YOUR lists will vary according to your cruising plans, the difficulty of the various legs of your voyage, the opportunities to get parts and professional help along the way.

But if you are starting out and feeling anxious that you might not get out cruising, or that you might get out there and have forgotten something important, make three lists!


About Kathy Parsons

Kathy Parsons took the leap and went cruising on a sailboat in 1989. Over the next 20+ years she lived aboard and sailed the US, Bahamas, Central America and Caribbean.

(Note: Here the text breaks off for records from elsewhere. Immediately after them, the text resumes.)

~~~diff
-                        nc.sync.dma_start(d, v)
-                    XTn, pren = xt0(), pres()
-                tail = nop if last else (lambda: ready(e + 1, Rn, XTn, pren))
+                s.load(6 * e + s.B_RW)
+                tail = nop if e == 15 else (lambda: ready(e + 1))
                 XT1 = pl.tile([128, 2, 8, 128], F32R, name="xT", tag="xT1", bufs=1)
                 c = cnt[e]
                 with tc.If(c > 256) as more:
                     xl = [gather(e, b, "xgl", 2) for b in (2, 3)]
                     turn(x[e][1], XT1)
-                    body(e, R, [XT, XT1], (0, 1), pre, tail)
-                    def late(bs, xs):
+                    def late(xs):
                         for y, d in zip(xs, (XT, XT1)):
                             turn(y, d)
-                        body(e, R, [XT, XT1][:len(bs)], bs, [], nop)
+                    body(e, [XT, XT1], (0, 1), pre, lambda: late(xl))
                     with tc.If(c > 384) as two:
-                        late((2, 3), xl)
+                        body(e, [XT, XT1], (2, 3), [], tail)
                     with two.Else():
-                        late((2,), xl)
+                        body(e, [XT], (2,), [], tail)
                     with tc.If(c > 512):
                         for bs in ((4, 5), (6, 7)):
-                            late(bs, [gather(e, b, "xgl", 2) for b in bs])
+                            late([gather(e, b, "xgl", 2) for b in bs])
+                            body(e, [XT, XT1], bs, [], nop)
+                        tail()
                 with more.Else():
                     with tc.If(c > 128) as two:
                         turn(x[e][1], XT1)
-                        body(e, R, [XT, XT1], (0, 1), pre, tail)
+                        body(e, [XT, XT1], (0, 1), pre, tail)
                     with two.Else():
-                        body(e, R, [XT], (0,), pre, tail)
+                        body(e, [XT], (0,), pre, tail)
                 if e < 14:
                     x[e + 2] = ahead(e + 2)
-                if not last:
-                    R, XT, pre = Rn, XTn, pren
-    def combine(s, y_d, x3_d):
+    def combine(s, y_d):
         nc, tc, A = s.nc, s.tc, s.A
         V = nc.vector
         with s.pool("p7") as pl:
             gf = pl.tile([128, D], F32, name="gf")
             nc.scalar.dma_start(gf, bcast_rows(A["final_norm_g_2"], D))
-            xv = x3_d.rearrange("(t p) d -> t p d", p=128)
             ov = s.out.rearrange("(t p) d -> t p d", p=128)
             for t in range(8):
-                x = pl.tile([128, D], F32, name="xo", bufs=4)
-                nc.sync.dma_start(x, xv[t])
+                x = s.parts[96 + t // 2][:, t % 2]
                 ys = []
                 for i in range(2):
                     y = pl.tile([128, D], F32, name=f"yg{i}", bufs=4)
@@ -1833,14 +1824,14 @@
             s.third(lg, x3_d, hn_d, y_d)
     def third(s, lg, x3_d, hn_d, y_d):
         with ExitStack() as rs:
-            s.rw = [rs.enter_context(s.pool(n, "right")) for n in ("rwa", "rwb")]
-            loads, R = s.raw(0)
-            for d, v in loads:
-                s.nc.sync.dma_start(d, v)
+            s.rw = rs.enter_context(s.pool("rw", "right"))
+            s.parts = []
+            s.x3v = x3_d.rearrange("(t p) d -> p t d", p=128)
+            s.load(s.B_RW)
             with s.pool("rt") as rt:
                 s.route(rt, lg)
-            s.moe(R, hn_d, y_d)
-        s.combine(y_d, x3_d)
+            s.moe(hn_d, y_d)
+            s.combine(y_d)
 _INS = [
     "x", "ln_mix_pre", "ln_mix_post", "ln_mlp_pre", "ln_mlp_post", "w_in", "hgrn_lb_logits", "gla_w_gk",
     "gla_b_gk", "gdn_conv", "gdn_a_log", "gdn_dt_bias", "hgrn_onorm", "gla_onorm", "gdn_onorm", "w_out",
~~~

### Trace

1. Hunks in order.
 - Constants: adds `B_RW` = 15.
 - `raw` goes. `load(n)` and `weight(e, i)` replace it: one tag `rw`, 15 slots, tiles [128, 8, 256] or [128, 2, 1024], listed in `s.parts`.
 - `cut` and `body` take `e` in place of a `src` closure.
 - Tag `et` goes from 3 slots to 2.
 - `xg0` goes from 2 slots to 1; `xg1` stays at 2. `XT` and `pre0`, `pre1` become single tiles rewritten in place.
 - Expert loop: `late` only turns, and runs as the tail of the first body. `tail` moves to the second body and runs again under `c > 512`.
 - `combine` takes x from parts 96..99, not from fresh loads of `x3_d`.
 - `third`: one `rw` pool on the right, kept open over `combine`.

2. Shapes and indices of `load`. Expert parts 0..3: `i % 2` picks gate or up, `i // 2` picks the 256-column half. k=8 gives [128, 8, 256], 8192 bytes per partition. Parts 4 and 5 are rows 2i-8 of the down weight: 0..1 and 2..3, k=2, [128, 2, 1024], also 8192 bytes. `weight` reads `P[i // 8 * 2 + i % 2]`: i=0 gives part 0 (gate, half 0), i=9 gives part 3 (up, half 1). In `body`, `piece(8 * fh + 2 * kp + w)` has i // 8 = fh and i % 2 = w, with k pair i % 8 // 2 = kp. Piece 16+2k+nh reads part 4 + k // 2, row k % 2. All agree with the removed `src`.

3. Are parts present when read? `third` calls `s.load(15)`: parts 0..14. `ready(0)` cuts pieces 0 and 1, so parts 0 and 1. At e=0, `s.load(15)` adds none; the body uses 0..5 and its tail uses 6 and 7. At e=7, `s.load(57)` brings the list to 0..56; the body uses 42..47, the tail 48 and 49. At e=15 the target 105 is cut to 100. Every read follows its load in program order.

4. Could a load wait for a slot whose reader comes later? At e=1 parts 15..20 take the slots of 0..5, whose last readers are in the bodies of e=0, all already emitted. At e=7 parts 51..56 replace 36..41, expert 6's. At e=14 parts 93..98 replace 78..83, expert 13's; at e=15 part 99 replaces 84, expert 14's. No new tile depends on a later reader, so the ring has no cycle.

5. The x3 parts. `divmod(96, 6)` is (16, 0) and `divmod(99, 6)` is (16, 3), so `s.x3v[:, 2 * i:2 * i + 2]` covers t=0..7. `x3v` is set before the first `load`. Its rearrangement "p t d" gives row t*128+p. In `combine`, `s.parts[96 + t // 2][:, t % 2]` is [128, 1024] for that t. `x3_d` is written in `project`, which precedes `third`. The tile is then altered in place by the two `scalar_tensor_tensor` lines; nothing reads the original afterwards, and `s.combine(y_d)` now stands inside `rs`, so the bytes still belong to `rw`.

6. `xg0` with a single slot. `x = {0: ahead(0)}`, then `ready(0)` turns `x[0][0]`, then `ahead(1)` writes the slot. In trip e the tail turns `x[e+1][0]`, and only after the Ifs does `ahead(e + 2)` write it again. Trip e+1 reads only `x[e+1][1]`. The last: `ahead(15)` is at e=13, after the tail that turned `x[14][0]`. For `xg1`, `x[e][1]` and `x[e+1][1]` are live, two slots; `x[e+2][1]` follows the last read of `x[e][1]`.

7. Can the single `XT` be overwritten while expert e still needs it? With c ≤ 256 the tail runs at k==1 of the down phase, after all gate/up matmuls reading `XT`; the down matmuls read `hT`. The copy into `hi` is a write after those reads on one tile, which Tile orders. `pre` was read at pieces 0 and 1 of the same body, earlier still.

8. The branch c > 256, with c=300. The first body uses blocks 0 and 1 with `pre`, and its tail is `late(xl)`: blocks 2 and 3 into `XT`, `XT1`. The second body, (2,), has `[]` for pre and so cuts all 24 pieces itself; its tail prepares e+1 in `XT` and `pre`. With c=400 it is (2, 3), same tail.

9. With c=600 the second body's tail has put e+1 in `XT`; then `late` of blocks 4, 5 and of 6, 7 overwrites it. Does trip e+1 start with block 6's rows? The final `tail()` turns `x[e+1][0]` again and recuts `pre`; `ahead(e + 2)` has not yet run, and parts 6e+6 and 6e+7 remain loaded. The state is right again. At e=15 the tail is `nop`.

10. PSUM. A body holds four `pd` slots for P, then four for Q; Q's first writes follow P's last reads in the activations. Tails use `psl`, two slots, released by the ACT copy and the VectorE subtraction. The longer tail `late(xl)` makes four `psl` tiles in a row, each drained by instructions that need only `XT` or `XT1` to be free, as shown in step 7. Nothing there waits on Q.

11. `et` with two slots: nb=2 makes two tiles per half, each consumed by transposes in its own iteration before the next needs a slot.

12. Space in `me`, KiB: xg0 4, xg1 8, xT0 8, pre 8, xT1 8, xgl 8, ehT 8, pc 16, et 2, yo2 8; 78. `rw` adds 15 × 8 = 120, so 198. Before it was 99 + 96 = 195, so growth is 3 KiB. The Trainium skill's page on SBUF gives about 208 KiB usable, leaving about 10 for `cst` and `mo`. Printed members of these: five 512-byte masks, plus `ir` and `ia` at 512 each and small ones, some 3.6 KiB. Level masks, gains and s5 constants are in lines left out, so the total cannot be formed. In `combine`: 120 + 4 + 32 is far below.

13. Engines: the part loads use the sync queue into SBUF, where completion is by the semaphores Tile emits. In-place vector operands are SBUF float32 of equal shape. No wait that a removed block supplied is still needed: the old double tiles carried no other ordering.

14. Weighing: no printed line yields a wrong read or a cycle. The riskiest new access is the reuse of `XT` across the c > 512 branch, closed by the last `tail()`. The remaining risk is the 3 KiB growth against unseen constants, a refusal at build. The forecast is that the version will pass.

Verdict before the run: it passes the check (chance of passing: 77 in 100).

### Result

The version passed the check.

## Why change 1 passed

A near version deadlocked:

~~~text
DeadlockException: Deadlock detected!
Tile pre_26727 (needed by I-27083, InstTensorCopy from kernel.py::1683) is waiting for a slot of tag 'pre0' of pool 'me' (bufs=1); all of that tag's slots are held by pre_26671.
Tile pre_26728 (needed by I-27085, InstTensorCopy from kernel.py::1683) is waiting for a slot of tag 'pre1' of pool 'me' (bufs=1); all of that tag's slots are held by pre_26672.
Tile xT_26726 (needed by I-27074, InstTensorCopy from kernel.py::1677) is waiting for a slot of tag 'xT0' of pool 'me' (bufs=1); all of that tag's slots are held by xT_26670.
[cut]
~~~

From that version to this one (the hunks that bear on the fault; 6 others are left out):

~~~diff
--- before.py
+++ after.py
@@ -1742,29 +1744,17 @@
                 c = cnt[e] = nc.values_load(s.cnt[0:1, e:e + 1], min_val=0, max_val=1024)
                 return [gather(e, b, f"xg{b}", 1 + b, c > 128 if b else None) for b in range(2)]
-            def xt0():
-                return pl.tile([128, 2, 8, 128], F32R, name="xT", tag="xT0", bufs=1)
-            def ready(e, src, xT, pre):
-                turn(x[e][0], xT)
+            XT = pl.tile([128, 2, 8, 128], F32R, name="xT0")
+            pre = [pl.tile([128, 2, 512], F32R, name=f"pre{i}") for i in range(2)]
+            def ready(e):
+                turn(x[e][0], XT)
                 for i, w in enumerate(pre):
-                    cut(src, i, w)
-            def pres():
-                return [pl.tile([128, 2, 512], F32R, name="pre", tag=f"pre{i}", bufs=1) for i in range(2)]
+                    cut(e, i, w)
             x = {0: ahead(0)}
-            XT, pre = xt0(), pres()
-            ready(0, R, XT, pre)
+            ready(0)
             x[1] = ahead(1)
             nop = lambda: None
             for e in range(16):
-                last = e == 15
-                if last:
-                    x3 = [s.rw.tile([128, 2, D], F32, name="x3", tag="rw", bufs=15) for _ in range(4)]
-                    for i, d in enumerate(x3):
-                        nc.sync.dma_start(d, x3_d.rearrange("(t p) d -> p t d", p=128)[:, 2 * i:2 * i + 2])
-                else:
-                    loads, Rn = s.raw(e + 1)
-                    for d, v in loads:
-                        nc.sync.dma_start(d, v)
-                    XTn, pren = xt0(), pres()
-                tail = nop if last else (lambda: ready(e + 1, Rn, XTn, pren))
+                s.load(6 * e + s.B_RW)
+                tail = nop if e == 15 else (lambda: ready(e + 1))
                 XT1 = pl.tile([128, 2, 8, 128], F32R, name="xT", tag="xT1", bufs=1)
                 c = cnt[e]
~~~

Her love for the sea, the sailing life and the countries and cultures she visited blossomed in a number of different ways.

She wrote two language guides for cruisers sailing in foreign countries:
French For Cruisers and Spanish for Cruisers, both widely used by sailors internationally.

She has helped thousands to pursue their sailing dreams through seminars she has developed and delivered at boat shows and sailing conferences. She has given classes and webinars in Spanish for Cruisers, and Women and Cruising, and taught cruising skills, provisioning, cruise planning and cruising the Bahamas and Caribbean. She has assisted in sailboat rallies in Europe, the Canary Islands, Caribbean, Panama and the Galapagos.

She is the founder of the website Women and Cruising, which she developed to give women and families courage and support in pursuing their sailing dreams.

Kathy currently lives on land, in Provence, France, a delightful event that never would have happened if she hadn’t sailed away years ago.

Will she go sailing again? Perhaps… Cruising and cruisers still are close to her heart.